◆ Exercise description:
Which lines of the records below contain the word "import"? Copy each of them out.

━━━━

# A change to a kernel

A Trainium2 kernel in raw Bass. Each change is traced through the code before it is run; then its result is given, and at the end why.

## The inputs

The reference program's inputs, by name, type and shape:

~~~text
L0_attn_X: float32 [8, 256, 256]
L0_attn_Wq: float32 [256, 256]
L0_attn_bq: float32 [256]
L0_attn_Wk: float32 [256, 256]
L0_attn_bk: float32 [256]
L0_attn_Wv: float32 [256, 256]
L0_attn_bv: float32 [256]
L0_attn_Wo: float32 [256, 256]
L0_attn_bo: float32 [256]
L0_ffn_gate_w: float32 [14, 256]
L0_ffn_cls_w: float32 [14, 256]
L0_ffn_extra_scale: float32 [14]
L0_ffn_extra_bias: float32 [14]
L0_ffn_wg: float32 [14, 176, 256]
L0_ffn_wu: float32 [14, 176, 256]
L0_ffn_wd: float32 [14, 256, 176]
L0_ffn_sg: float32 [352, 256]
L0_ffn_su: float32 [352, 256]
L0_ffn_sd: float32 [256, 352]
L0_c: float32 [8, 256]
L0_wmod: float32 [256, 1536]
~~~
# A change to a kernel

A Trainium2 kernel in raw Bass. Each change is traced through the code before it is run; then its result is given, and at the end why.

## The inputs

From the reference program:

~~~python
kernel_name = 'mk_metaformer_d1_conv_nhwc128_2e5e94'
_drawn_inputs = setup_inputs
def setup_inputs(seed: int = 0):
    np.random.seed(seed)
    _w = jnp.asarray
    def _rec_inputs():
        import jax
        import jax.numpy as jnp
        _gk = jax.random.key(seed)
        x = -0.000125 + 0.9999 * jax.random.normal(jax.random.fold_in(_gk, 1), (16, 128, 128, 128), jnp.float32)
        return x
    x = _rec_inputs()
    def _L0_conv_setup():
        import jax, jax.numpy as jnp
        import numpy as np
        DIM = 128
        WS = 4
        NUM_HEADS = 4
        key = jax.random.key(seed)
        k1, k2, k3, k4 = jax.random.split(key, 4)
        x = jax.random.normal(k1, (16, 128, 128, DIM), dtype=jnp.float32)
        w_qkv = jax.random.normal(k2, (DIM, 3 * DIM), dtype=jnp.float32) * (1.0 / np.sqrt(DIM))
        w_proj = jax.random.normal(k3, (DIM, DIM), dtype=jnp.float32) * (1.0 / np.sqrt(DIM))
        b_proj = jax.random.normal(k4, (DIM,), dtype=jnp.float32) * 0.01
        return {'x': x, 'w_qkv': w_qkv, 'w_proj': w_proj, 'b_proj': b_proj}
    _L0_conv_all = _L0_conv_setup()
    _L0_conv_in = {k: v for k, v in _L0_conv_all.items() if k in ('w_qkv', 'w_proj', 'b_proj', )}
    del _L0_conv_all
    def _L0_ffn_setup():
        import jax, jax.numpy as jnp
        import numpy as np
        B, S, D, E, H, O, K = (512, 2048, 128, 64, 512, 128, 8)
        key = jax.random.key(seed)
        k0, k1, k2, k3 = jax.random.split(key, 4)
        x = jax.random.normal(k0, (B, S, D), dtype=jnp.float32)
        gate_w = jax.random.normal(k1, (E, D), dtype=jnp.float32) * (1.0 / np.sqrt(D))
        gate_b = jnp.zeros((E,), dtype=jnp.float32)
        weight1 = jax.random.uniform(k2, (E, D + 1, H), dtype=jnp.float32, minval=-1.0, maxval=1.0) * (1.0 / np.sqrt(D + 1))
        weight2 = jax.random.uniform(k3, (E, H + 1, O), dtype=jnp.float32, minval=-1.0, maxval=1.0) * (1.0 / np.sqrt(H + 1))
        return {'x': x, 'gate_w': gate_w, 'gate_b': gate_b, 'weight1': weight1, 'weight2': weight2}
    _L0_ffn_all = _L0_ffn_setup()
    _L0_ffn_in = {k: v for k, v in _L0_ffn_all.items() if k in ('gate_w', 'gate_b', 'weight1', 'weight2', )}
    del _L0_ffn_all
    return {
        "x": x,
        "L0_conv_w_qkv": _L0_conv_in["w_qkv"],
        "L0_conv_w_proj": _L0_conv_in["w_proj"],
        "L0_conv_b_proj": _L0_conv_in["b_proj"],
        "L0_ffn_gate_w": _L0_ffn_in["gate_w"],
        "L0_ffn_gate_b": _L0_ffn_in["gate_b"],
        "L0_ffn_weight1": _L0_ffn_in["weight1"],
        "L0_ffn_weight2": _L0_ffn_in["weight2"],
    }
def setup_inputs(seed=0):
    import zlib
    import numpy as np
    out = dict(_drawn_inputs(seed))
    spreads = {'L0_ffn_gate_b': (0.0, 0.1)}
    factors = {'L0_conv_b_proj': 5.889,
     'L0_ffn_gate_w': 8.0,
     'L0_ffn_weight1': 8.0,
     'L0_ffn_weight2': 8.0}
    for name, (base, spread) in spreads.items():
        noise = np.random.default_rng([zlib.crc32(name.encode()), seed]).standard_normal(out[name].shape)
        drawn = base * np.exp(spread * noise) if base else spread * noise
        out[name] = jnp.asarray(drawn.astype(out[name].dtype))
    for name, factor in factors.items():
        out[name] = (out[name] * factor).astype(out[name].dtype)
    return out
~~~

━━━━

◆ Response to this exercise:
        import jax
        import jax.numpy as jnp
        import jax, jax.numpy as jnp
        import numpy as np
        import jax, jax.numpy as jnp
        import numpy as np
    import zlib
    import numpy as np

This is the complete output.